Karena perubahan iklim membuat badai lebih mungkin terjadi, penyakit membunuh lebih banyak pohon, dan air menjadi lebih langka, industri jeruk Florida yang bernilai hampir $7 miliar menghadapi ancaman eksistensial. Negara Bagian Sunshine, yang pernah menjadi salah satu produsen jeruk terkemuka di dunia dan hingga tahun 2014 memproduksi hampir tiga perempat jeruk nasional, telah melewati tantangan seperti itu sebelumnya. Para petani jeruknya tangguh. Beberapa yakin bahwa penelitian yang sedang berlangsung akan menemukan obat untuk penyakit jeruk hijau, yang akan sangat membantu pemulihan. Yang lain kurang optimis tentang jalan ke depan, mengatakan bahaya yang mereka hadapi sekarang adalah pertanda masa depan.
“Kami masih di sini, tetapi situasinya tidak baik. Kami di sini, tetapi hanya itu,” kata Clark. “Ini lebih besar dari sekadar keluarga kami sebagai petani jeruk. Jika kami tidak menemukan solusi, tidak akan ada industri jeruk.”

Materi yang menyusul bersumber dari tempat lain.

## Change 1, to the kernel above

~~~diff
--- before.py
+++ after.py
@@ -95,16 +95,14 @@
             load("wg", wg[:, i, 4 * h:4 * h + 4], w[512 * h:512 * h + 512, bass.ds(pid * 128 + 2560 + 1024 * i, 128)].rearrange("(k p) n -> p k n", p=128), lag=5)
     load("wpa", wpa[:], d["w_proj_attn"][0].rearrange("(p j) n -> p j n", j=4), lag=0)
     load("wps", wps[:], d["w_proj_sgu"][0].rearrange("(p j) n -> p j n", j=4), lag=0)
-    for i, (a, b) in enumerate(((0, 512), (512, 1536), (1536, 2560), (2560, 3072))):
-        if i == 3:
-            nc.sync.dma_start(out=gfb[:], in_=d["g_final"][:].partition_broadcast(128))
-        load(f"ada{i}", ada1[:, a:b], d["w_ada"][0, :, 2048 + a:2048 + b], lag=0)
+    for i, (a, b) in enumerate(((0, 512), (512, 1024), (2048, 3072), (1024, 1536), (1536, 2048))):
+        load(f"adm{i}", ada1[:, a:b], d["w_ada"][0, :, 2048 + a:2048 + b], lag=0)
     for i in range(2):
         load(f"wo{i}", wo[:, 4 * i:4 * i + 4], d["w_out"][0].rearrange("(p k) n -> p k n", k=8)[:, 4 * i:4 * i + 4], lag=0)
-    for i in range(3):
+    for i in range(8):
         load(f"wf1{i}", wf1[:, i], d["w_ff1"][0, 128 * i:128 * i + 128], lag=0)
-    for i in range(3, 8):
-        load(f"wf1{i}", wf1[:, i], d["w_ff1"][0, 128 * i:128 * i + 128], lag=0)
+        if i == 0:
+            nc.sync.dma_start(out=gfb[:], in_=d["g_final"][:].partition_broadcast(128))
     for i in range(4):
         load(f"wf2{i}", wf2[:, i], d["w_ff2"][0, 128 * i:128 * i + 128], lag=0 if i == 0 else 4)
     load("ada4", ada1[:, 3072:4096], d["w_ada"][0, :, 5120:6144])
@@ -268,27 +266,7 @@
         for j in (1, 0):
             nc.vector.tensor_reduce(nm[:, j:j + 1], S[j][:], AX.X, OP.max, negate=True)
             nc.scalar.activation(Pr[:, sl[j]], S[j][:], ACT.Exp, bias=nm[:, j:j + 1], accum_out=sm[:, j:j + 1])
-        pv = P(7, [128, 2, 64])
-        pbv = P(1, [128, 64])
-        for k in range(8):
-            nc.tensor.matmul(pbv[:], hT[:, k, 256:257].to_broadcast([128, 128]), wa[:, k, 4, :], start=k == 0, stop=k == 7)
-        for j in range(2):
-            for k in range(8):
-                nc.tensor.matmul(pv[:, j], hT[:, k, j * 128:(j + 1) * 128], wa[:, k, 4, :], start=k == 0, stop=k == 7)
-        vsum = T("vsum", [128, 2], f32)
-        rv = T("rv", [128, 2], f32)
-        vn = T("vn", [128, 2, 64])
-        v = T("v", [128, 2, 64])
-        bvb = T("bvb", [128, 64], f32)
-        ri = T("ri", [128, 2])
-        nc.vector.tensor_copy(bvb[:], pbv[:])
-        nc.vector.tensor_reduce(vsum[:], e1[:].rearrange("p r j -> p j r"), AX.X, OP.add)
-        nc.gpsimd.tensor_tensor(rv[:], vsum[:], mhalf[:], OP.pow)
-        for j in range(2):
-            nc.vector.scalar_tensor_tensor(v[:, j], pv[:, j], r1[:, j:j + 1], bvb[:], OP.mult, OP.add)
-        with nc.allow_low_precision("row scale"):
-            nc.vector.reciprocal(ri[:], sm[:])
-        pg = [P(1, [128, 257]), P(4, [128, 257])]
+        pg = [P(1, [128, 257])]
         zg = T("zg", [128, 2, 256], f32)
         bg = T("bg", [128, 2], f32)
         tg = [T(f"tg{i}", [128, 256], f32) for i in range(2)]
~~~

Citrus greening, penyakit yang tidak dapat disembuhkan yang disebarkan oleh serangga yang merusak tanaman sebelum akhirnya membunuh pohon, telah mengganggu industri jeruk Florida sejak menyerang kebun Miami hampir dua dekade lalu. Penyakit itu muncul beberapa tahun setelah wabah penyakit kanker jeruk, yang membuat tanaman tidak dapat dipasarkan dan menyebabkan hilangnya jutaan pohon di seluruh negara bagian. Meskipun greening telah muncul di pusat-pusat jeruk lainnya seperti California dan Texas, penyakit itu belum menyerang kebun-kebun komersial di negara-negara bagian tersebut sekeras yang terjadi sekarang. Wabah penyakit busuk daun di Florida sejauh ini merupakan yang terbesar, dan yang paling mahal — sejak 2005, penyakit itu telah memangkas produksi hingga 75 persen. Iklim subtropis Sunshine State sepanjang tahun memungkinkan infestasi menyebar dengan kecepatan yang lebih cepat. Tetapi karena suhu global terus meningkat, penyakit itu diperkirakan akan menyebar ke utara.
“Anda melihat begitu banyak kebun jeruk yang terbengkalai di jalan raya, di semua jalan,” kata Amir Rezazadeh, dari Institut Ilmu Pangan dan Pertanian Universitas Florida. “Sebagian besar pohon itu sekarang sudah mati.”
Rezazadeh bertindak sebagai penghubung antara ilmuwan universitas yang berjuang untuk memecahkan masalah dan petani jeruk di St. Lucie County, salah satu daerah penghasil jeruk terbesar di negara bagian tersebut. “Kami mengadakan begitu banyak pertemuan, kami mengadakan begitu banyak kunjungan dengan petani setiap bulan, dan ada begitu banyak peneliti yang berupaya mengembangkan varietas yang tahan,” katanya. “Dan itu benar-benar membuat para petani jeruk ini gelisah. (Semua orang) menunggu penelitian baru.”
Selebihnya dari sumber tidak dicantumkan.